Requirement: Print the lines below exactly, beginning with the one that contains "Verdict before the" and stopping after the last line.

Data entries
──────────────────────────────
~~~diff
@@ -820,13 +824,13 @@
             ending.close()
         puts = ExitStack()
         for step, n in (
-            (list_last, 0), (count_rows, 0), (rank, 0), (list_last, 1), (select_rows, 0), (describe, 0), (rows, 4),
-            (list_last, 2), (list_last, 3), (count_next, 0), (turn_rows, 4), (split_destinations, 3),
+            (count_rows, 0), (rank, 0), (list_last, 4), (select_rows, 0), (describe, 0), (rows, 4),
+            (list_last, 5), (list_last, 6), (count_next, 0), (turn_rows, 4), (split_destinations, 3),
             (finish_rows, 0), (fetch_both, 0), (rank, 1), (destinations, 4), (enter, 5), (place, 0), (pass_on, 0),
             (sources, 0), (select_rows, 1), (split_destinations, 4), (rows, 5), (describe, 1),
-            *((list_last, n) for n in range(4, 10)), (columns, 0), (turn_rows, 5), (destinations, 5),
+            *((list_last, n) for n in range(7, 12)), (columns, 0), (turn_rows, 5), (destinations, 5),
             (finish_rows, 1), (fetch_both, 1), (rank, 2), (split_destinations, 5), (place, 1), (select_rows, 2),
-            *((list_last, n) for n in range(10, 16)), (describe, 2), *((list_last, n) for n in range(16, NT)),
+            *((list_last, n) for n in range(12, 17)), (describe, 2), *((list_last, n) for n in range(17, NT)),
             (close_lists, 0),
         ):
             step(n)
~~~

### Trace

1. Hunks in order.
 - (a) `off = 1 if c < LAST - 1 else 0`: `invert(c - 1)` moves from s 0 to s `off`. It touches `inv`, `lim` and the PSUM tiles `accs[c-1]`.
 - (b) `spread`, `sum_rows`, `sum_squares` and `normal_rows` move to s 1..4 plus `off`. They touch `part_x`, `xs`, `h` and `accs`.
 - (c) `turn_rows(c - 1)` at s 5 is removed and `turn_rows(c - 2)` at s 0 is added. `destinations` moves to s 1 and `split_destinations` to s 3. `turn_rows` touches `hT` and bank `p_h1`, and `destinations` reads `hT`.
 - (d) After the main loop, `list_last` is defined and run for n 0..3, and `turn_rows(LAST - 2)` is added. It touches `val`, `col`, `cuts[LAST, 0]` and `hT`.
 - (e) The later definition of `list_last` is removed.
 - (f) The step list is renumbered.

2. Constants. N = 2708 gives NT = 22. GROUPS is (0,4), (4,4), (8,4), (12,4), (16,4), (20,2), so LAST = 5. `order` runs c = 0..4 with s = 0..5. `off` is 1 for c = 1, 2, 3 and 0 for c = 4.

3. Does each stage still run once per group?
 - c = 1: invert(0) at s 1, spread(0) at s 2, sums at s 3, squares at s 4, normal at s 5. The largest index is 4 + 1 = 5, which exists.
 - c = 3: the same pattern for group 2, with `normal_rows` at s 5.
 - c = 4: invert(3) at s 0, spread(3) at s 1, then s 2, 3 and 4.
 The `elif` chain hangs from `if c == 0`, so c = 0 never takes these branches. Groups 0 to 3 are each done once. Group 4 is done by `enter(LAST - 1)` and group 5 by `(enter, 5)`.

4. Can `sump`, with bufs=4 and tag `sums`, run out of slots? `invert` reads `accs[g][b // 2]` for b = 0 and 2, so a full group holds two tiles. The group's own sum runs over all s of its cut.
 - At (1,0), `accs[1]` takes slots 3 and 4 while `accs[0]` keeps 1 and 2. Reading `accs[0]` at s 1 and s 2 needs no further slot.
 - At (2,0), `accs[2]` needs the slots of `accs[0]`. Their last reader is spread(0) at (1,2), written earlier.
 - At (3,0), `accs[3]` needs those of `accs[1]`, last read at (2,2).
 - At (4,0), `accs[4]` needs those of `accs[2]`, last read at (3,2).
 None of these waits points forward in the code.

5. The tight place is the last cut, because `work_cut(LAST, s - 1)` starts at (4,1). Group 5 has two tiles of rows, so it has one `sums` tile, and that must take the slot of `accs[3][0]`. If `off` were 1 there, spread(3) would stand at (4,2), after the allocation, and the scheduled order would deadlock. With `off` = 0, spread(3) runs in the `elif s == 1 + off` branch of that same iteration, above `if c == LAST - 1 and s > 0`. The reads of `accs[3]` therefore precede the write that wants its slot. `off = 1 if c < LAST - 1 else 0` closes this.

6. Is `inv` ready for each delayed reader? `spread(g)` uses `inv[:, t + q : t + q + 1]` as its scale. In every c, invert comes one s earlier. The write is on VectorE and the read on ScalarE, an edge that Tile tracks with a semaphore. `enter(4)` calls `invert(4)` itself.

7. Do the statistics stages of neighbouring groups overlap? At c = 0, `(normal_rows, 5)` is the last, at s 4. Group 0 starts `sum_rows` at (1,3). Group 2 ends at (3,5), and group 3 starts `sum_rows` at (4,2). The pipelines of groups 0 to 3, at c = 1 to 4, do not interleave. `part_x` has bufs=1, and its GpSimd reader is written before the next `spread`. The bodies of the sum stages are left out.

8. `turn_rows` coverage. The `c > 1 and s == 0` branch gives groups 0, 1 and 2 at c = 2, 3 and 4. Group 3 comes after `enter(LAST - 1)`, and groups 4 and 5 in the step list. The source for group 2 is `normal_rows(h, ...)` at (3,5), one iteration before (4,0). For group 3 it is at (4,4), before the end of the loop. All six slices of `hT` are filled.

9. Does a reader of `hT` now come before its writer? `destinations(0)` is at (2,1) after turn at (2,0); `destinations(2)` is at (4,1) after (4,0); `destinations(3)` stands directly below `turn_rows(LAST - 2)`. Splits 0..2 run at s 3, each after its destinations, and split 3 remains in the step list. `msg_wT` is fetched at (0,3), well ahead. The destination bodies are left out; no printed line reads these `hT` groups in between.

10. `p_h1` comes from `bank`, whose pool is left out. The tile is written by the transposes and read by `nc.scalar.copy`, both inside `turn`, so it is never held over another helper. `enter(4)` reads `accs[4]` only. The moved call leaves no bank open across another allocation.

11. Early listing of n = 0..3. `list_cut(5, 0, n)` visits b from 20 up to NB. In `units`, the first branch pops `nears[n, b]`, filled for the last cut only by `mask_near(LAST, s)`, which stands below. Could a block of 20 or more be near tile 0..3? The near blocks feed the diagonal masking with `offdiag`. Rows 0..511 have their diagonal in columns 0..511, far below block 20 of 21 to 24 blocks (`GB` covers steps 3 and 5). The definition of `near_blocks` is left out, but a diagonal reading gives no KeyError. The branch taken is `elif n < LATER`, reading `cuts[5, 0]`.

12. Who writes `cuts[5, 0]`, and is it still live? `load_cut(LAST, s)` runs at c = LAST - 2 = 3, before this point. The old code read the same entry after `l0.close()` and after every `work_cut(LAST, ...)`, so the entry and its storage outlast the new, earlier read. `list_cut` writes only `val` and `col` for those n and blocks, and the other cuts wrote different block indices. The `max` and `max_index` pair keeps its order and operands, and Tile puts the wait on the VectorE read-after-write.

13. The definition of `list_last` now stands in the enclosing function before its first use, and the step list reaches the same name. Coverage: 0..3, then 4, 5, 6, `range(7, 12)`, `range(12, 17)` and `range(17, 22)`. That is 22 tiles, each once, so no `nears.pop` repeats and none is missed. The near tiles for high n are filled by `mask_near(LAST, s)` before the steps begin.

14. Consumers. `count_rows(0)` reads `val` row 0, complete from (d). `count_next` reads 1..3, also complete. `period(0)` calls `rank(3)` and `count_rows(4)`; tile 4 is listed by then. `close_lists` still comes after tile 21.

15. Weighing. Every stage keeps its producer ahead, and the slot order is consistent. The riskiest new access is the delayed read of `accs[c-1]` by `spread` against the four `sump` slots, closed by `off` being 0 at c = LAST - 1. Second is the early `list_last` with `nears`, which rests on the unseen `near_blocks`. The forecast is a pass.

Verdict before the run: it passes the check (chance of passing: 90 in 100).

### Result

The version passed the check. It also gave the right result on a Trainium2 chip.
──────────────────────────────
Finished task:
Verdict before the run: it passes the check (chance of passing: 90 in 100).

### Result

The version passed the check. It also gave the right result on a Trainium2 chip.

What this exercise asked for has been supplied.